Il fut parmi nous une autre industrie qui nous était moins avantageuse : c’est celle qu’exerçaient à nos dépens certains hommes peu scrupuleux, qui s’étaient imaginé de marauder à Cabrera comme ils l’avaient fait en Espagne. Rôdant sans cesse dans le camp, épiant toutes les occasions, médi­tant continuellement de nouvelles rapines, ils étaient devenus d’une habileté qui a souvent dé­concerté les plus soupçonneux. Ajoutez que la honte et les châtiments les trouvaient impassibles, et que la faim et la misère les aiguillonnaient con­tinuellement, et vous comprendrez combien ils devaient être des voleurs experts et audacieux. Il n’y avait ni haie ni fermeture qui pût nous défendre contre eux. Ils s’introduisaient jusque dans nos cabanes pendant notre sommeil, et pour les em­pêcher de voler alors nos petites provisions, ce n’était pas assez de placer la corbeille qui les contenait à notre chevet, il fallait recourir à la ruse. Voici un moyen mis en usage avec quelque succès.

Une ficelle était fixée d’un bout à la corbeille, et de l’autre elle était attachée au bras ou à la jambe d’un des habitants de la cabane. La moindre ten­tative éveillait celui qui était de garde, et l’on donnait la chasse au voleur. De plus, pour qu’elle fût plus facile, nous avions sans cesse auprès de notre hamac un énorme gourdin : au moindre bruit nous le saisissions pour courir après l’audacieux larron.

Combien n’était-il pas pénible de se voir en­lever, quelquefois en même temps, et la ration de deux ou trois jours, et les économies de plusieurs semaines ! Aussi, lorsque nous pouvions prendre un voleur en flagrant délit, nous ne le ménagions guère. Le premier châtiment était une bastonnade soignée, elle était administrée sur-le-champ.

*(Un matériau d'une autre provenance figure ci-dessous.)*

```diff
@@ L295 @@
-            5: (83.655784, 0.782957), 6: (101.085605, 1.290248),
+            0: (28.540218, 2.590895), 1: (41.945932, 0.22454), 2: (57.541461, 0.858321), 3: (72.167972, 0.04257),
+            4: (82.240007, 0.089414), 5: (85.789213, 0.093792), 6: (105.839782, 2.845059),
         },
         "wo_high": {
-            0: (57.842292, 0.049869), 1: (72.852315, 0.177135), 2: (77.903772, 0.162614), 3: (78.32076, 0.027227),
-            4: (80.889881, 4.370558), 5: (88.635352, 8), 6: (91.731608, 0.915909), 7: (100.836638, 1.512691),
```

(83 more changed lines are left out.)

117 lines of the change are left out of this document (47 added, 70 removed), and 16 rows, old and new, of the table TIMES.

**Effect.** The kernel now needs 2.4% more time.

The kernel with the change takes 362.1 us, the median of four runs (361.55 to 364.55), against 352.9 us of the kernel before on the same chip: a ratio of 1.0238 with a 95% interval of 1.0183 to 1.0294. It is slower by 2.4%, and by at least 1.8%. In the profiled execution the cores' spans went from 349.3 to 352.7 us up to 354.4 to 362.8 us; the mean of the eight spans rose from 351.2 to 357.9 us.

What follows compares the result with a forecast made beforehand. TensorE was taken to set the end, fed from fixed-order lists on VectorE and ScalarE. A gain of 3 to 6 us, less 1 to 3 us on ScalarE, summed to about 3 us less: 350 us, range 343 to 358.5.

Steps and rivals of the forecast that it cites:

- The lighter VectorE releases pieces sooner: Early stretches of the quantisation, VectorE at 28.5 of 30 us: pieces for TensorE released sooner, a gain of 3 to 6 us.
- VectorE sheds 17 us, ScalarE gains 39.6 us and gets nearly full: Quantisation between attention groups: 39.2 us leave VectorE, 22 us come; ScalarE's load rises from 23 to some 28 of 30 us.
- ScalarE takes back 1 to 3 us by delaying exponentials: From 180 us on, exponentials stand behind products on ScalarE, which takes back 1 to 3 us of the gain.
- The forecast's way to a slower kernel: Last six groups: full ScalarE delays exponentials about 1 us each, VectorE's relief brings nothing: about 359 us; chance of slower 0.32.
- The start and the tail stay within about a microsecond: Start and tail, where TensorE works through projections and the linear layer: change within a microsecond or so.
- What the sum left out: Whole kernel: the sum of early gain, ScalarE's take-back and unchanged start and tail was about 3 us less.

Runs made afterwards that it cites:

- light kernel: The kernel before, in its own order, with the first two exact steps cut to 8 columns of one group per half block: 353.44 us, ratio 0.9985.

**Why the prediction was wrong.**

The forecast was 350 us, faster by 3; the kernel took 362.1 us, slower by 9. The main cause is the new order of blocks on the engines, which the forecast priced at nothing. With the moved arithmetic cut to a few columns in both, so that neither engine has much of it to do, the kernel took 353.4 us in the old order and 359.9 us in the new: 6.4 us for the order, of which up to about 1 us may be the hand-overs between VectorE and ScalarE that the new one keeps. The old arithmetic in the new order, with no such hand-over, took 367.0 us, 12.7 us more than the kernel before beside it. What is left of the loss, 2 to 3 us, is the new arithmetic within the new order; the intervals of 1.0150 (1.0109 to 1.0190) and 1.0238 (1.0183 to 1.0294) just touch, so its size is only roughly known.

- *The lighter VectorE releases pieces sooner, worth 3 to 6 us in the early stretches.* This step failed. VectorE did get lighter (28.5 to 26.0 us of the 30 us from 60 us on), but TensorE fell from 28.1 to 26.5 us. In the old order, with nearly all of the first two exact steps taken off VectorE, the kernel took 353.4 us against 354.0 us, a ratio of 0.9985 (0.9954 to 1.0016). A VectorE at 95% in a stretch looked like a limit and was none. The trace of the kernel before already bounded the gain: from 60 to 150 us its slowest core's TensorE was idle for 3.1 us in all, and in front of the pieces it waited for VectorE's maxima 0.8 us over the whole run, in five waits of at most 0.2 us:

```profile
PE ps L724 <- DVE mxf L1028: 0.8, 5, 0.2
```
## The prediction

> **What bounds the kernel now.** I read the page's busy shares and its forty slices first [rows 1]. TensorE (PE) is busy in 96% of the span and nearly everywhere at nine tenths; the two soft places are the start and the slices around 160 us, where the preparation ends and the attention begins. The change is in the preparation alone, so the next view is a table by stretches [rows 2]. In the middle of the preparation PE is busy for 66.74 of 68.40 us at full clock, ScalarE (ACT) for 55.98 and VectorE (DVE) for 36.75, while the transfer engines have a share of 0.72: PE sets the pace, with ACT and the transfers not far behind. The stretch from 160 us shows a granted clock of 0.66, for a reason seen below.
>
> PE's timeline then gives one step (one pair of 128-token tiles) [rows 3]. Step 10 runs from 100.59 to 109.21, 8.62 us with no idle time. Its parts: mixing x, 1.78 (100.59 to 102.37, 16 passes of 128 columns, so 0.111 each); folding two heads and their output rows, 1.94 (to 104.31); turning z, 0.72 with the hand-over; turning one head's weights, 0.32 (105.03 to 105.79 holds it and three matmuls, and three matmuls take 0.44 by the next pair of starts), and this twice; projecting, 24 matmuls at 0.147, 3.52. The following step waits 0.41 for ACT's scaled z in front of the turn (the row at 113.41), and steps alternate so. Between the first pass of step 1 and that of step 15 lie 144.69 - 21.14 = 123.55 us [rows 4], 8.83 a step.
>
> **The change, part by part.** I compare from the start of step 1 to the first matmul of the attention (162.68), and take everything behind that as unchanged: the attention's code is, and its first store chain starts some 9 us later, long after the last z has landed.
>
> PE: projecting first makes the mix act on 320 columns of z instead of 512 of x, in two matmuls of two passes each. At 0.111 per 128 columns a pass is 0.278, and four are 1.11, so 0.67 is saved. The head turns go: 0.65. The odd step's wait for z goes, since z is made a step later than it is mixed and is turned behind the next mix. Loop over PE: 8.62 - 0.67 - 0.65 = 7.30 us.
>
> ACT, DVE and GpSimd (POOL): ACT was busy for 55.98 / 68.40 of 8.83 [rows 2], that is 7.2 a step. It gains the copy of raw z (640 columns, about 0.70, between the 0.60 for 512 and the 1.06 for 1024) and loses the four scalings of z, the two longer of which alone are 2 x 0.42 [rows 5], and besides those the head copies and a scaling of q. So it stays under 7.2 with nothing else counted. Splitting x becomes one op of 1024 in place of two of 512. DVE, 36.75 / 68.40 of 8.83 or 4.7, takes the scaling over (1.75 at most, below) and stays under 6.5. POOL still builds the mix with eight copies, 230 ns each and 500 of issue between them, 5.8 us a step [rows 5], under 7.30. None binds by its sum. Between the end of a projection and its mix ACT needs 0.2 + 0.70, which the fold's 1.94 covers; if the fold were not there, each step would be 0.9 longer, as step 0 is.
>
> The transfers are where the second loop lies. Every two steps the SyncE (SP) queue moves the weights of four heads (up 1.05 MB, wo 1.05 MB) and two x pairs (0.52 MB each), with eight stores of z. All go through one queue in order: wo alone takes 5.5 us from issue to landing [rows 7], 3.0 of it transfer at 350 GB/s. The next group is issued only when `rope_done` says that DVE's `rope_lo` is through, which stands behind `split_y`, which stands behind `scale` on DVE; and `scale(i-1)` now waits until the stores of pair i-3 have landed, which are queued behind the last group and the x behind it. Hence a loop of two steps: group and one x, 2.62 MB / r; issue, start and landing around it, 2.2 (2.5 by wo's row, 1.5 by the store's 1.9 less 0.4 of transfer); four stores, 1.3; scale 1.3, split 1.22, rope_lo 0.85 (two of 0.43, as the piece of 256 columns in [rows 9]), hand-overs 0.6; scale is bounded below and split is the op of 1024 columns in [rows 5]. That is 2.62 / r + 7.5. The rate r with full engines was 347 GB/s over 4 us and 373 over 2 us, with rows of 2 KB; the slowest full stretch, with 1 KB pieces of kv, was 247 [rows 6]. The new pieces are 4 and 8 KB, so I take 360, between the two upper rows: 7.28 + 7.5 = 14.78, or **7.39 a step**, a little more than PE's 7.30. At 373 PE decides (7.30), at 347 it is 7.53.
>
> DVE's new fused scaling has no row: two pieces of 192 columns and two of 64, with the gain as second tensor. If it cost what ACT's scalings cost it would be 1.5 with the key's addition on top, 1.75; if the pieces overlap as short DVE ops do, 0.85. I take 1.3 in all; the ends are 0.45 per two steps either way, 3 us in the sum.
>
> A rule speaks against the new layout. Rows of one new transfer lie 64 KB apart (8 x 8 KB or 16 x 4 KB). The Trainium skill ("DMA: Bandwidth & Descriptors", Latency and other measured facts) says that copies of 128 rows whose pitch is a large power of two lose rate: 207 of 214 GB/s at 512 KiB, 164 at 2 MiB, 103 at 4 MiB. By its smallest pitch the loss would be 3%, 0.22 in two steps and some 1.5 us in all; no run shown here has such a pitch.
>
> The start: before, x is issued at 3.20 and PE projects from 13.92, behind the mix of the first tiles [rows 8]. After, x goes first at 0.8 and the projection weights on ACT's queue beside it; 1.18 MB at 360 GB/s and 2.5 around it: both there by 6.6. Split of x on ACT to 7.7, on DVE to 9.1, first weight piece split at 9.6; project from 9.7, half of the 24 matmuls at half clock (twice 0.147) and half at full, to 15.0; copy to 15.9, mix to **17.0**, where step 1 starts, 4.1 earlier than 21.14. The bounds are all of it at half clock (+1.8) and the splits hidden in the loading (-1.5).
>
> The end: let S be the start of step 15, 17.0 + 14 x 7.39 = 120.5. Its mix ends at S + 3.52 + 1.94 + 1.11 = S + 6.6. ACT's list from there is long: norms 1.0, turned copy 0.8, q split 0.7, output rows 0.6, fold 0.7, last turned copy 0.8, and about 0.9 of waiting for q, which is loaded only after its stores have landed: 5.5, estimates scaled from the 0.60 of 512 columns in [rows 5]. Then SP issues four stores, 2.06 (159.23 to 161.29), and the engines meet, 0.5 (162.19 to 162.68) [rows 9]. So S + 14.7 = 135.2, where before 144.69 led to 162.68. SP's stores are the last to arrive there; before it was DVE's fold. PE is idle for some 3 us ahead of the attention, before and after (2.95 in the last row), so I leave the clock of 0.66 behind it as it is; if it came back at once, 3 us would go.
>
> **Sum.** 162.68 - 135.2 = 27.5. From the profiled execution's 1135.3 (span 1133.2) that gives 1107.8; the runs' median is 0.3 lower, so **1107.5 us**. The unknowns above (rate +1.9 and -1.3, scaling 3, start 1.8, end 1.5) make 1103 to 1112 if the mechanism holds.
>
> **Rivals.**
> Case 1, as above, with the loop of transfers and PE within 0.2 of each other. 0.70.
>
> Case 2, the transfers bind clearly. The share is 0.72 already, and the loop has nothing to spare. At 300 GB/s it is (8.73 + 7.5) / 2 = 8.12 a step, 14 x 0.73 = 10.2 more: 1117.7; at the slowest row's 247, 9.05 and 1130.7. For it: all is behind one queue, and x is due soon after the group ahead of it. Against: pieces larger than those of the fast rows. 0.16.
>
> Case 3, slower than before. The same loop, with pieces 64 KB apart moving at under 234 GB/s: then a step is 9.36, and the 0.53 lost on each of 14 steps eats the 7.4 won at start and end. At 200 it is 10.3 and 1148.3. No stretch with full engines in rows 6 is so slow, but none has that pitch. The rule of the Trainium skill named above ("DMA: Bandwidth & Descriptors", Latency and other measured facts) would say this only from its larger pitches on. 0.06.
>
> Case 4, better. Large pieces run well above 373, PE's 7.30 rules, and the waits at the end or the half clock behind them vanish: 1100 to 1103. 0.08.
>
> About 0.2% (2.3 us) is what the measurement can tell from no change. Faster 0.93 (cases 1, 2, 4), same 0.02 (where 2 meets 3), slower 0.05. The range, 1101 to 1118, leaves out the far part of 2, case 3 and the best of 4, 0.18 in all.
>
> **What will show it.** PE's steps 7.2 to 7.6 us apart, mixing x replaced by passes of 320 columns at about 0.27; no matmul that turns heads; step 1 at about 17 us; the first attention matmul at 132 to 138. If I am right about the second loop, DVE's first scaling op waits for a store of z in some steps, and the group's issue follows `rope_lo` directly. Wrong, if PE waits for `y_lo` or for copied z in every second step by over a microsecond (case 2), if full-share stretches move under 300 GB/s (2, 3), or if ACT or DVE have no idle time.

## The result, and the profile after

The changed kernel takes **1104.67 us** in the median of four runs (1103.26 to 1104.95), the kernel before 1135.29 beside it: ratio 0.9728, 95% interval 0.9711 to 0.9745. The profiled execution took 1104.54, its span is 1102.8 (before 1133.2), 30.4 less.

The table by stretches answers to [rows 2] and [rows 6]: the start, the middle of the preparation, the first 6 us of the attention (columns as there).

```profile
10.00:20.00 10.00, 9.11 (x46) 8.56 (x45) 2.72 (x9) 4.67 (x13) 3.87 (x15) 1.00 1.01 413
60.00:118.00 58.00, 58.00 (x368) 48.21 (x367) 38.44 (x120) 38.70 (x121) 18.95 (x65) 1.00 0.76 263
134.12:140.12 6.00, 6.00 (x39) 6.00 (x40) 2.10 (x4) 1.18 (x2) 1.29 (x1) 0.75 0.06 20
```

Lorsque le coupable était un de ces incorri­gibles tous les jours surpris quoique tous les jours châtiés, on l’attachait à un poteau sur la place du Palais-Royal, et chacun avait le droit de venir l’accabler d’injures et le couvrir de soufflets. On en vint même jusqu’à couper les deux oreilles à l’un de ces malheureux. Nous les avions en horreur (ils nous étaient si nuisibles !), et pourtant nous ne pouvions nous empêcher de les plaindre inté­rieurement. Nous savions que l’excès seul de la misère les poussait au crime. Aussi la mort vio­lente d’un de ces malheureux excita-t-elle dans le camp une indignation générale. Cet infortuné, surpris plusieurs fois en flagrant délit, avait été attaché au poteau où il recevait le juste châti­ment de ses fautes. Une corde à nœud coulant lui avait été passée dans le cou, moitié par plaisan­terie, moitié pour lui tenir la tête droite auprès du poteau. Pour l’exhausser davantage et le faire voir de plus loin, on lui avait mis une pierre sous les pieds. Tout à coup arrive indigné un soldat du même pays : « Comment c’est encore toi », s’écrie-t-il en lui donnant quelques soufflets; « voyons, qu’on en finisse ! » En même temps d’un coup de pied il fait rouler la pierre; le voleur se trouva suspendu, le nœud se serre, et les spectateurs irréfléchis s’a­musent un instant des gambades du patient. Bientôt ils comprennent leur imprudence et veulent le dé­barrasser du nœud fatal. Quelle n’est pas leur stupeur lorsqu’ils le sentent s’affaisser dans leurs bras ! La plaisanterie avait été cruelle, il était mort !…

Cet événement, qui fit sur nous une impression profonde et nous rendit plus circonspects, ne cor­rigea pas les voleurs. Leur nombre au contraire continua d’augmenter de jour en jour, et le mauvais exemple fit bientôt l’effet d’une épidémie.

Alors on eut recours à une espèce de prison où l’on enfermait pour un temps ceux qui se lais­saient surprendre. Notre but était aussi de leur faire apporter plus d’ordre dans la consommation de leurs rations et de les exciter à travailler.

Par l’économie et l’amour du travail, mes enfants, j’ai évité bien des souffrances et me suis procuré de grands soulagements. Par l’économie et l’amour du travail, vous suppléerez les richesses de la terre que la divine Providence ne vous a pas départies, mais qu’elle a remplacées, dans sa bonté, pour vous comme pour moi, par des biens plus précieux, ceux de l’instruction religieuse et d’une éducation chrétienne.